F5 – Congenital Factor V Deficiency

Congenital factor V deficiency, also known as parahaemophilia, is a rare autosomal recessive coagulopathy affecting approximately 1 in 1,000,000 individuals (PMID:23881482; PMID:40421928). Affected patients present in early childhood with mucocutaneous bleeding, menorrhagia, or life-threatening hemorrhage, often discovered upon surgical hemostatic challenges. Laboratory evaluation shows markedly prolonged prothrombin time (PT) and activated partial thromboplastin time (aPTT) that corrects on mixing studies. Plasma factor V activity and antigen levels span undetectable to 48% of normal in a cohort of 45 patients from the Chinese National Haemophilia Registry (PMID:40421928). The disorder exhibits variable clinical expressivity, with poor genotype-phenotype correlation necessitating molecular diagnosis. Fresh frozen plasma remains the mainstay of treatment.

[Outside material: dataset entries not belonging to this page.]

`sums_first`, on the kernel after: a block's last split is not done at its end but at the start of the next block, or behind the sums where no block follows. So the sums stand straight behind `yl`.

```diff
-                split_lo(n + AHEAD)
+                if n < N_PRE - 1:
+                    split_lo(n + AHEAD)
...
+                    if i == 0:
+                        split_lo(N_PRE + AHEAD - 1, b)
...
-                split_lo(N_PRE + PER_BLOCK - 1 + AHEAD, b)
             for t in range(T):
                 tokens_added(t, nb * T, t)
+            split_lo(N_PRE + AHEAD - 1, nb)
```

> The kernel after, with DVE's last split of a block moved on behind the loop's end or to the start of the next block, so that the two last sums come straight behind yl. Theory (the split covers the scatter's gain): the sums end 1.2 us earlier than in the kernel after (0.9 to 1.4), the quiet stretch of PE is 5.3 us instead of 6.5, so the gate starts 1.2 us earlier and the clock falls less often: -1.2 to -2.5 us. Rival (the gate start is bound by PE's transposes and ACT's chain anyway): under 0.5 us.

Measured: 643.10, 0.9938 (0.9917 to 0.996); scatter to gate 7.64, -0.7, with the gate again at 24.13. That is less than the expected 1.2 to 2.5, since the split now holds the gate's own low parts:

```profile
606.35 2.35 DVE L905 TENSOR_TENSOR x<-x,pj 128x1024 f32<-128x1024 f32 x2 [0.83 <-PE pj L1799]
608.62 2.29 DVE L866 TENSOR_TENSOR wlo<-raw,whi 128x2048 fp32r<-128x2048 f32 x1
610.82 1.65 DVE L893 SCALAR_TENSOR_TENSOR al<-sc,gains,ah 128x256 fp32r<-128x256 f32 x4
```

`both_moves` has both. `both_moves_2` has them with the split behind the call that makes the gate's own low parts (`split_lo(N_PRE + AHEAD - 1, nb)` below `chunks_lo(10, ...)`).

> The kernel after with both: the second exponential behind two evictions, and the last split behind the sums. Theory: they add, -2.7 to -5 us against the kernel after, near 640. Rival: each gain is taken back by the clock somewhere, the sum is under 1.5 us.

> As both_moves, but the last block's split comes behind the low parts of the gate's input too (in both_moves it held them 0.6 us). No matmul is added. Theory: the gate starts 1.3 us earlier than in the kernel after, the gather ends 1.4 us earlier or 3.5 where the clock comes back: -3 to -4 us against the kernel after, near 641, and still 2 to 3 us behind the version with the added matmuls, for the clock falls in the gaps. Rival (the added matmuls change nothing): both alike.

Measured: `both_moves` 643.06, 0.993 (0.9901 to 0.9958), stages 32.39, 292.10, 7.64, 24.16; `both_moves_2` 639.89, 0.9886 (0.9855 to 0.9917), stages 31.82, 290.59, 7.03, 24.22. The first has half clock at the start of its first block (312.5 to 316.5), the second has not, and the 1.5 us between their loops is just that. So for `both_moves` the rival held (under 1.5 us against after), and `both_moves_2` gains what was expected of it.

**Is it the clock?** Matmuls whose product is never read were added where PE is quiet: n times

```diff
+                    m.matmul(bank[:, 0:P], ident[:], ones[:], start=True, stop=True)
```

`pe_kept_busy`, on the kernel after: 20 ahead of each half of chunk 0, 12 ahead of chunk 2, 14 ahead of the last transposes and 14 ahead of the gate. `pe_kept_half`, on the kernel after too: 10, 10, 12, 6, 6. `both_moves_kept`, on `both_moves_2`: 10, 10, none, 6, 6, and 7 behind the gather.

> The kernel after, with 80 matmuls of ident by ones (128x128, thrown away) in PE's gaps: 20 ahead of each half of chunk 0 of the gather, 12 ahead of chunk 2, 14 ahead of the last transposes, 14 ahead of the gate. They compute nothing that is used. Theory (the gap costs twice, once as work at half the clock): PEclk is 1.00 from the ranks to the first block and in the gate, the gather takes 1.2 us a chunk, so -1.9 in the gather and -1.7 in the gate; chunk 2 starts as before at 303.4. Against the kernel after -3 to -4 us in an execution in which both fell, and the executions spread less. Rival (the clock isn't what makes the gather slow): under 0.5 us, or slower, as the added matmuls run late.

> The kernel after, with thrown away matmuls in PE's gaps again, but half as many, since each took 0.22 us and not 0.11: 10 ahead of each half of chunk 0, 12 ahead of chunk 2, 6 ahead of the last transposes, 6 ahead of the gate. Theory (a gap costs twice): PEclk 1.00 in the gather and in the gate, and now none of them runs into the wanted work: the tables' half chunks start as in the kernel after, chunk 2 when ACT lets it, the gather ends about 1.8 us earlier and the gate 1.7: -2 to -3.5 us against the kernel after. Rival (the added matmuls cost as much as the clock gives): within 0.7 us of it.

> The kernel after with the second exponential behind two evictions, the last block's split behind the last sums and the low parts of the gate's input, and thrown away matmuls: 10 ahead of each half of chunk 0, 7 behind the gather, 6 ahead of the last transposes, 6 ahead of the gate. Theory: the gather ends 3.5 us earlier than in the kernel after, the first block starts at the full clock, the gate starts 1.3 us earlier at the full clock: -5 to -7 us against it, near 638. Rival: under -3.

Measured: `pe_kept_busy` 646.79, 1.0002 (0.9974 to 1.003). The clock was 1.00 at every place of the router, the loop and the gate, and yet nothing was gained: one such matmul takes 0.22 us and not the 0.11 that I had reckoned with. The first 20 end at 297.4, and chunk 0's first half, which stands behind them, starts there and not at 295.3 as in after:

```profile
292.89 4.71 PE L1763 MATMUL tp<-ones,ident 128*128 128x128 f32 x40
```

F5-related deficiency follows autosomal recessive inheritance, with homozygous or compound heterozygous variants in the F5 gene (PMID:32000417). Clinically significant bleeding is observed when FV activity falls below 10%, whereas heterozygous carriers are asymptomatic or have mild prolongation of clotting times. In Indian and African American patients, multiple novel small deletions and splice site mutations have been identified, emphasizing ethnic heterogeneity (PMID:17145618; PMID:33769317). Twin studies demonstrate concordant phenotypes in siblings inheriting distinct paternal and maternal missense variants (PMID:34387626). Carrier testing in parents reveals 50% FV activity in heterozygous individuals without bleeding tendencies. Genetic counselling is essential for at-risk families.

Genetic evidence comprises over 65 unrelated probands harboring diverse variant classes, including missense, frameshift, nonsense, and splice site mutations (PMID:40421928; PMID:17145618). For example, the frameshift variant c.2426del (p.Pro809HisfsTer2) has been reported in a 52-year-old patient with 7% FV activity (PMID:32000417). Additional alleles include c.2439del (p.Ile814LeufsTer23) in a 13-year-old patient misdiagnosed as an abscess (PMID:39560563). Recurrent founder variants in Chinese and Indian cohorts further define population-specific alleles (PMID:31789663; PMID:17145618). The broad variant spectrum solidifies the strong genetic evidence for F5 in this disorder.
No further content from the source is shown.